This resolution immediately brings the Department of Homeland Security's FY2026 appropriations bill to the House floor under expedited rules, substituting its text with that of H.R. 7481 before a final vote.
Rosa DeLauro
Representative
CT-3
This resolution immediately brings the bill funding the Department of Homeland Security for Fiscal Year 2026 to the House floor under expedited rules. It waives standard objections and substitutes the text of H.R. 7481 into the funding bill before a final vote. The process allows for only one hour of debate and one motion to recommit before the final vote.
This resolution acts as the rulebook for how the House of Representatives will handle H.R. 4213, the massive funding bill for the Department of Homeland Security (DHS) for fiscal year 2026. Instead of a long, drawn-out debate where members can suggest dozens of changes, this resolution puts the process on a high-speed rail. It waives all procedural objections and, in a move that might make your head spin, replaces the original text of the bill entirely with the text of another bill, H.R. 7481. This means what the House is actually voting on is a pre-packaged version of the budget that bypasses the usual line-by-line scrutiny.
Under these rules, the House is skipping the traditional reading of the bill and moving straight to a strictly timed discussion. There is exactly one hour allocated for debate, split evenly between the majority and minority parties. For a department that handles everything from airport security and border patrol to cybersecurity and disaster relief, sixty minutes is a blink of an eye. After that hour is up, there are no more motions allowed except for one last-ditch effort to send the bill back to committee. Once that’s settled, it’s straight to a final vote. This setup is designed for speed, ensuring the funding moves toward the Senate within three days of passage, but it leaves very little room for rank-and-file members to tweak how your tax dollars are being spent.

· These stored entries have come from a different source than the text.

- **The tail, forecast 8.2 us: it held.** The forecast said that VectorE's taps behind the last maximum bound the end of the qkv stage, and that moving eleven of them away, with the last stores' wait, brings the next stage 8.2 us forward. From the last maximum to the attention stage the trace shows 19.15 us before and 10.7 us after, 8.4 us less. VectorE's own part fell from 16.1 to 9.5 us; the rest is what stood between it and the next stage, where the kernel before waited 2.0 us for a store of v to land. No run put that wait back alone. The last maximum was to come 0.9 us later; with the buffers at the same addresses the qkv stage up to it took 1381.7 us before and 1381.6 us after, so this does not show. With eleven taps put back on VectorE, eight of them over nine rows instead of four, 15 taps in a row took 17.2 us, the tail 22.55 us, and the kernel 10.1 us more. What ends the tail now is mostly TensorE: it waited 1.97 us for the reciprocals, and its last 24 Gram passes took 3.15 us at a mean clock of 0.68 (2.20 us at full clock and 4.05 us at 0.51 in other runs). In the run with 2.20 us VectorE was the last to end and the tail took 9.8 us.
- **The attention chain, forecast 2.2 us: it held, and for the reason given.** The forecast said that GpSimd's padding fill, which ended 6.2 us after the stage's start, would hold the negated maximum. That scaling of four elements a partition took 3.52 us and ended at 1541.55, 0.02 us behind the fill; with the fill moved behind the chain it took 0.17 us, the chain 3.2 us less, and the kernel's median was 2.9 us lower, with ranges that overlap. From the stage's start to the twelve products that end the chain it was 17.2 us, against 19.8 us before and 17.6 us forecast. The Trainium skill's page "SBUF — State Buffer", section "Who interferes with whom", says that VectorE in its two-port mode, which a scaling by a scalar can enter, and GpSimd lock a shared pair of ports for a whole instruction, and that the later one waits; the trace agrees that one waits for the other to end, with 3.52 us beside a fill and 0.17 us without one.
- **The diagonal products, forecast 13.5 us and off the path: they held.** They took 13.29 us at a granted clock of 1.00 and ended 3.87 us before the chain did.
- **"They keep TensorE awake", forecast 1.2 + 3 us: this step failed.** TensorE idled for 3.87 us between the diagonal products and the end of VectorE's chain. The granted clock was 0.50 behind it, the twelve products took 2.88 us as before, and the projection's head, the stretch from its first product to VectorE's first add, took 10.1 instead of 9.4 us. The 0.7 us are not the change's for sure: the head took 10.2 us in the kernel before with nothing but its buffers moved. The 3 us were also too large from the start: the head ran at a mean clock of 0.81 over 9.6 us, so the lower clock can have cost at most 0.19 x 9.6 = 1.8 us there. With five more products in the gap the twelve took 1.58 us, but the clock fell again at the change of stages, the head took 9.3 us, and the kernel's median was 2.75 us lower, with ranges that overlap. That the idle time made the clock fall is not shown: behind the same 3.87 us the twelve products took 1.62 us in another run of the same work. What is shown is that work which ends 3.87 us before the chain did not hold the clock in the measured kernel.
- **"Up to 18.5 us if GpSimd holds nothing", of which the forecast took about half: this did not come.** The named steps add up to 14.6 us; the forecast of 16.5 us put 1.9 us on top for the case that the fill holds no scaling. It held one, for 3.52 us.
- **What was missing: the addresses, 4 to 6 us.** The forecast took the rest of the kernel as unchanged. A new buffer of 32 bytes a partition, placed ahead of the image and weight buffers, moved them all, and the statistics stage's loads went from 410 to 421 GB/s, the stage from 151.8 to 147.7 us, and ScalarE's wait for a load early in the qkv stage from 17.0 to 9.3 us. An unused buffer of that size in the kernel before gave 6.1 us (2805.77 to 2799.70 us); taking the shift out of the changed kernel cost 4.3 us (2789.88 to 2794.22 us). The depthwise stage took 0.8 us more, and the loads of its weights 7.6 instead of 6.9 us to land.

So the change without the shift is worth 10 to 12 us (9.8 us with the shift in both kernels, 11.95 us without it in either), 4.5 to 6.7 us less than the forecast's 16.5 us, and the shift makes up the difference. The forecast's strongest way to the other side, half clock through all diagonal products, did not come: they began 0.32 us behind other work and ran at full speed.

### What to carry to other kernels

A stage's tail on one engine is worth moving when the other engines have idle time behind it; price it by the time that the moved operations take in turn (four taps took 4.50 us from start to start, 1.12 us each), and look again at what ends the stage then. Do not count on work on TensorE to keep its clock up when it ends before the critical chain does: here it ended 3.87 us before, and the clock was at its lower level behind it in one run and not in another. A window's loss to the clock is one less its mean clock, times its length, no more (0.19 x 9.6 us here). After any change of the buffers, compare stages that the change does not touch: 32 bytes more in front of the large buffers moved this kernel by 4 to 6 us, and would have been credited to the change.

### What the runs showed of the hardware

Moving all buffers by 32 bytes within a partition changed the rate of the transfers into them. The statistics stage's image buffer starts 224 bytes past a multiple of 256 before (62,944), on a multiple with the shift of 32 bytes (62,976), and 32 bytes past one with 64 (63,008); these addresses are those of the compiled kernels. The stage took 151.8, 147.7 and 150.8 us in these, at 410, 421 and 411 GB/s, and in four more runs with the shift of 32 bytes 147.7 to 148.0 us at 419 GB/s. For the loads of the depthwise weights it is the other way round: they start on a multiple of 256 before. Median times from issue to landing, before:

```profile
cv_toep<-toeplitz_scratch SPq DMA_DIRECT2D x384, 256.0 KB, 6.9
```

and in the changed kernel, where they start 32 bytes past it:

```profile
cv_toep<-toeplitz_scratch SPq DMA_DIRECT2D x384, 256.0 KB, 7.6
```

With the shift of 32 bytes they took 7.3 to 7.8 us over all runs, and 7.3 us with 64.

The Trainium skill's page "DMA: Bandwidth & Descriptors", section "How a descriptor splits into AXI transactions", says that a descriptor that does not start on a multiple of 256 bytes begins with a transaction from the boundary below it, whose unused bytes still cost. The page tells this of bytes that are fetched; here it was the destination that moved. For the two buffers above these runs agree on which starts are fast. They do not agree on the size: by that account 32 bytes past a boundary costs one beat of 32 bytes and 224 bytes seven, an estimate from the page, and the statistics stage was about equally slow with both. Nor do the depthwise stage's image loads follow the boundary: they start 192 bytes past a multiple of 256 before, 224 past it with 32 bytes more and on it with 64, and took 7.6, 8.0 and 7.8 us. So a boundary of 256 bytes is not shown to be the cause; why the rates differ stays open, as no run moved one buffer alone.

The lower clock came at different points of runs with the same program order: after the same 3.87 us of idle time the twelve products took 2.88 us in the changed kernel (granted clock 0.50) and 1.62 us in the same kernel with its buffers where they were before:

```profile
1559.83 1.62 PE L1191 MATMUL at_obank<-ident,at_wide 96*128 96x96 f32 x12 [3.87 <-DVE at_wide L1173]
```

The most significant detail here is the "text swap." By replacing H.R. 4213 with the text of H.R. 7481, leadership is essentially using a placeholder bill to push through a specific set of priorities. For a small business owner waiting on a customs permit or a tech worker concerned about federal cybersecurity grants, this means the specific rules affecting your industry are being locked in before they even hit the floor for debate. While this prevents a government shutdown by keeping the wheels of bureaucracy moving, the "waiving of all points of order" means that if there are technical errors or controversial spending buried in the fine print, the usual hurdles used to catch them have been removed.
If you work in a field tied to DHS—like logistics, transportation, or emergency response—this resolution determines how quickly your industry gets clarity on next year's federal budget. The benefit is a predictable timeline; the trade-off is a lack of transparency. By the time this hits the floor, the deal is mostly done. For the average citizen, this represents a trade-off between efficiency and oversight. It ensures the TSA agents stay at the checkpoints and the Coast Guard stays on patrol without a funding gap, but it does so by limiting the ability of your local representative to stand up and argue for a specific change or a cut to a program that isn't working for your community.